浅利さんのすごいところは「肩書」だけでなく、経歴や活動歴にあります。
学生のうちから、「京大ごみ部」を作ってまわりの学生たちと活動し、その筋の研究者になられました。
研究者になっても次々とアイデアが湧き出て、おもしろい活動を実現されています。
さらに、学内や市民団体だけでなく、企業や行政も巻き込んで発展させています。「エコ〜るど京大」「びっくり!エコ100選」「3R・低炭素社会検定」「びっくりエコ発電所」など。
そのうえ各地で災害が起きれば被災現場に飛んでいくという、災害ごみの研究家でもいらっしゃいます。
学内外を巻き込んで展開する「エコ〜るど京大」の中で、「京都大学プラ・イド革命」「#かばんのなかのプラ」「京大プラへらす宣言」、今どんなプラスチックを私たちは使っているのかということをチャートに表してみるとか、いろいろなおもしろい活動が展開されています。

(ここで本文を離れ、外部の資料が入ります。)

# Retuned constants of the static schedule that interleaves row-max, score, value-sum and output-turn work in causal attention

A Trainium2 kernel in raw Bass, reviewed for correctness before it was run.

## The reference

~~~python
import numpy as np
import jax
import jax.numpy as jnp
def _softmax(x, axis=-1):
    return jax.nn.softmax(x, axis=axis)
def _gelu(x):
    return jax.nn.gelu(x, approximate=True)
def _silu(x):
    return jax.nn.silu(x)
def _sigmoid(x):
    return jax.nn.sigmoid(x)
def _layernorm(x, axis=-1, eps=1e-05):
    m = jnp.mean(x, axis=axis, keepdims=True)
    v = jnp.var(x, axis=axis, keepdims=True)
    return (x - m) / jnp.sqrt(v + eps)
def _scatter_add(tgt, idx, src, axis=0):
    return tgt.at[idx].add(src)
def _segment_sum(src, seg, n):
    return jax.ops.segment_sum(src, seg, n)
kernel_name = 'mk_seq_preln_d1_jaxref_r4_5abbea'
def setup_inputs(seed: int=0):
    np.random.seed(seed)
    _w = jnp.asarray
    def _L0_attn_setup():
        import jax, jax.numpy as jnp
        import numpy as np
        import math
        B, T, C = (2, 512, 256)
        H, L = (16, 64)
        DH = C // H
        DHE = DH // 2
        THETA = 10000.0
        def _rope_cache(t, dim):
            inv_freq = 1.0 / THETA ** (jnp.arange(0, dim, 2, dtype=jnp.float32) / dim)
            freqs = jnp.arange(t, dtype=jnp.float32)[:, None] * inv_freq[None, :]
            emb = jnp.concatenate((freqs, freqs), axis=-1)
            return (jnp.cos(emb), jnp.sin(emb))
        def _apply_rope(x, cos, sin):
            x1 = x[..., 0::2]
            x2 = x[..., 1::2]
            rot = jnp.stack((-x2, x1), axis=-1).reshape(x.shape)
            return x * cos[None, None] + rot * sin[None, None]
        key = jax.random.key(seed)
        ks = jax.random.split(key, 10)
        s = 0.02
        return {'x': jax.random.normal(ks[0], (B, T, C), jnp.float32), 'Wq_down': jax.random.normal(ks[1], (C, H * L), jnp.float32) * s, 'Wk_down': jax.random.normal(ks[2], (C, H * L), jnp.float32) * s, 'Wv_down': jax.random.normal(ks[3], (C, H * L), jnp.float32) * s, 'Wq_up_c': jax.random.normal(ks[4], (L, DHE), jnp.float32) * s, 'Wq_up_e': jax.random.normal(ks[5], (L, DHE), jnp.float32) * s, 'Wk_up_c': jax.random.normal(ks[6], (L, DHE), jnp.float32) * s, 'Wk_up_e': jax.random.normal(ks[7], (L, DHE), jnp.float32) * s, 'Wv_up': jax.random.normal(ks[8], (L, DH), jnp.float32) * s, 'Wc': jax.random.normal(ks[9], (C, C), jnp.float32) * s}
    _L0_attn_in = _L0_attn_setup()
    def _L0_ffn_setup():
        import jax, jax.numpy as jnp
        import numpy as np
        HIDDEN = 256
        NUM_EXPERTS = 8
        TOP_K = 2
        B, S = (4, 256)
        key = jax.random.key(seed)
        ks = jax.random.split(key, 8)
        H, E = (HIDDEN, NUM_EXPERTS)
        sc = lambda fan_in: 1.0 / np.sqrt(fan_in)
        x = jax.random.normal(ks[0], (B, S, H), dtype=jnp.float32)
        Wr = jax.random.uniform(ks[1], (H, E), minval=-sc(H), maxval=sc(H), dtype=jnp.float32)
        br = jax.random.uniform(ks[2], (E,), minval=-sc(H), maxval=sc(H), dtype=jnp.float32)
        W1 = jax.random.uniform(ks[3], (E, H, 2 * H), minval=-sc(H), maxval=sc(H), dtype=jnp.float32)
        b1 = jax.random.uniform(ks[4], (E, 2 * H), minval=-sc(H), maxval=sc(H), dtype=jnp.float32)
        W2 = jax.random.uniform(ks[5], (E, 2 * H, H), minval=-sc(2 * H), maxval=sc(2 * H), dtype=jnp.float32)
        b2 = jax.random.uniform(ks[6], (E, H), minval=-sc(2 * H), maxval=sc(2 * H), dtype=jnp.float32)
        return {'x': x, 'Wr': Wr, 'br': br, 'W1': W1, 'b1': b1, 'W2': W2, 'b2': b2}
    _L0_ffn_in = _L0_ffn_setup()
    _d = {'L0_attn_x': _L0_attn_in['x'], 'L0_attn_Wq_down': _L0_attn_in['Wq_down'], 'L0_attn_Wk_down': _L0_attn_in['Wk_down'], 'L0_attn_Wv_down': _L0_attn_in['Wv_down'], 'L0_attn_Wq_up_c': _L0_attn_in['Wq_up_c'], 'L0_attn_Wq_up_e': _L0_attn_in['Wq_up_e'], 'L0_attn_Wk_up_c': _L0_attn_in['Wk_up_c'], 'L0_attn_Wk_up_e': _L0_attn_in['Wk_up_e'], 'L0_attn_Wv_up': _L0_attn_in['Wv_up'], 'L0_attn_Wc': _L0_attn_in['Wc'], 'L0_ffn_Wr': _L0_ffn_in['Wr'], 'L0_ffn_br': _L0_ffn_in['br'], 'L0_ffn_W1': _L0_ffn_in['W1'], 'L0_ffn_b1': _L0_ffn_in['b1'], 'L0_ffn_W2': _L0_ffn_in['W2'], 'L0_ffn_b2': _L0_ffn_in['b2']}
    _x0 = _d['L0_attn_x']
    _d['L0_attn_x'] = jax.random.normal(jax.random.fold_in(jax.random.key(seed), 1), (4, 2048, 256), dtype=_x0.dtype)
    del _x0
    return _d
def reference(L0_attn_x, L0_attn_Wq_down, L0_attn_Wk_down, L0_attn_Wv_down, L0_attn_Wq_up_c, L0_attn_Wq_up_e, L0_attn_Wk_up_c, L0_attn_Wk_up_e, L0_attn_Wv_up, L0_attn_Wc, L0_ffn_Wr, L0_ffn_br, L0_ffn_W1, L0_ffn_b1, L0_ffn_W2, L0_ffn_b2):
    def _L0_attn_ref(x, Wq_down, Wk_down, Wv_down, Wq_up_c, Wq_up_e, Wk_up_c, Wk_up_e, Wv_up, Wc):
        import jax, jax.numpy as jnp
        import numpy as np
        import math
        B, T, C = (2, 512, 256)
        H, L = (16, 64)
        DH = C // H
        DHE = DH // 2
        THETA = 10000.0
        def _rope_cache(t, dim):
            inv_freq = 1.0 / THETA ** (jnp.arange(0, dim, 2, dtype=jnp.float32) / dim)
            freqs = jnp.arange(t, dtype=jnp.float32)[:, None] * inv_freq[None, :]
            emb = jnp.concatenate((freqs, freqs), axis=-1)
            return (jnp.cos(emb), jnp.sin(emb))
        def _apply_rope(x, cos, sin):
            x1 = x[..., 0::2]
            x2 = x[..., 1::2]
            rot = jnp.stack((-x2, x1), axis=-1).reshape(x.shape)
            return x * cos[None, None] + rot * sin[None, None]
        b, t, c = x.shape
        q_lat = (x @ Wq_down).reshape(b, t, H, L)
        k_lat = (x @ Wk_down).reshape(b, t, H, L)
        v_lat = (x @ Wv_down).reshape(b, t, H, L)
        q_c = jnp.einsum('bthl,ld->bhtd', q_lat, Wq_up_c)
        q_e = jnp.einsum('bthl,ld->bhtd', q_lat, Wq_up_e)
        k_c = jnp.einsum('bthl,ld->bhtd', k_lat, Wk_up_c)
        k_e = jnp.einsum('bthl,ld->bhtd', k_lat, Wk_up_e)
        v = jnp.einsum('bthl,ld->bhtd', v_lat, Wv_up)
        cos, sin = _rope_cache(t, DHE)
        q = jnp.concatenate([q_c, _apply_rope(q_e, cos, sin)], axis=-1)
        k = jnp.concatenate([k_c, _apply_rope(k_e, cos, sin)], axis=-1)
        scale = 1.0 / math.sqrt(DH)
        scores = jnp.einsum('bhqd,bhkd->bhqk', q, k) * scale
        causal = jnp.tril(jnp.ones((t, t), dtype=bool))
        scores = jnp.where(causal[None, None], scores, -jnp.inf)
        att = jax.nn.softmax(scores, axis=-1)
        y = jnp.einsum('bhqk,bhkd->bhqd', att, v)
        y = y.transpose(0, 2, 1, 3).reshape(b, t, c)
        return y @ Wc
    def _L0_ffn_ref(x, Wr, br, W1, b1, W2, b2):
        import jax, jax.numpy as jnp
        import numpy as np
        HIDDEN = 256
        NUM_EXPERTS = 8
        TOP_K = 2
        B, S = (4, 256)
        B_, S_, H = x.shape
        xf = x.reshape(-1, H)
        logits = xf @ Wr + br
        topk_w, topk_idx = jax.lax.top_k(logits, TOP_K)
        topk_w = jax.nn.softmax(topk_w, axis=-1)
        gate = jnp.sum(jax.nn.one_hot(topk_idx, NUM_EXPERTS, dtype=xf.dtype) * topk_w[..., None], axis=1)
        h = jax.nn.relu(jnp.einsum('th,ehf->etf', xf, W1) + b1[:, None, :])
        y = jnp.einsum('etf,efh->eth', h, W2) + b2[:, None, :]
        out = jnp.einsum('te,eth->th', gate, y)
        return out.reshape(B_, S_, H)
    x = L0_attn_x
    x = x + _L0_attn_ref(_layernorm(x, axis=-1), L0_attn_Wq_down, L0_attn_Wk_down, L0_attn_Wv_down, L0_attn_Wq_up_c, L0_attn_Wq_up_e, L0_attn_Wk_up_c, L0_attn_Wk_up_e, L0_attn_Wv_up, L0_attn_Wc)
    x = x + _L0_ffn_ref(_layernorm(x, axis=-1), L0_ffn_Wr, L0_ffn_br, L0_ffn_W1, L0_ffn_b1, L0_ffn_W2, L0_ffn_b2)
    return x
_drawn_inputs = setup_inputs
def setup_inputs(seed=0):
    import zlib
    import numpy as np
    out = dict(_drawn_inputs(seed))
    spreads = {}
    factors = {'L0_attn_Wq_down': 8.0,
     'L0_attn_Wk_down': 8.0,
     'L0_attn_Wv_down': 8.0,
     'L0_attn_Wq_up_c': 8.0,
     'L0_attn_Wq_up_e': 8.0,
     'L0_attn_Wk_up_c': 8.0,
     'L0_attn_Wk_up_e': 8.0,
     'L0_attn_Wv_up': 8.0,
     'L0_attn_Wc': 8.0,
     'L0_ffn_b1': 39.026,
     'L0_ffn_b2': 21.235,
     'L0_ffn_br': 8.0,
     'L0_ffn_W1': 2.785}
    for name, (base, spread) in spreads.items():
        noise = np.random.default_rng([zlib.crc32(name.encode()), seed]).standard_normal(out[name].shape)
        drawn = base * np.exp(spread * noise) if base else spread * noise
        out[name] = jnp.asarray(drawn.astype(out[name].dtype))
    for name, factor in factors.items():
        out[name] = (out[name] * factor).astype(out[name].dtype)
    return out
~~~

今回は中でも特に、プラスチックの削減活動について三つお伺いします。

1 こういった興味深い活動はどのように生まれてプロジェクトに発展したのか。


2 便利なプラスチックとこれからどのようにつきあっていくべきか、考え、行動するヒント。

3 こういった成果をどのように学外や地域、社会に広めていこうとされているか。

個々の小さな実践が、持続可能な社会の実現につながっていくということが実感できて、SDGsを身近に感じる人が増えたらいいと思っています。よろしくお願いします。 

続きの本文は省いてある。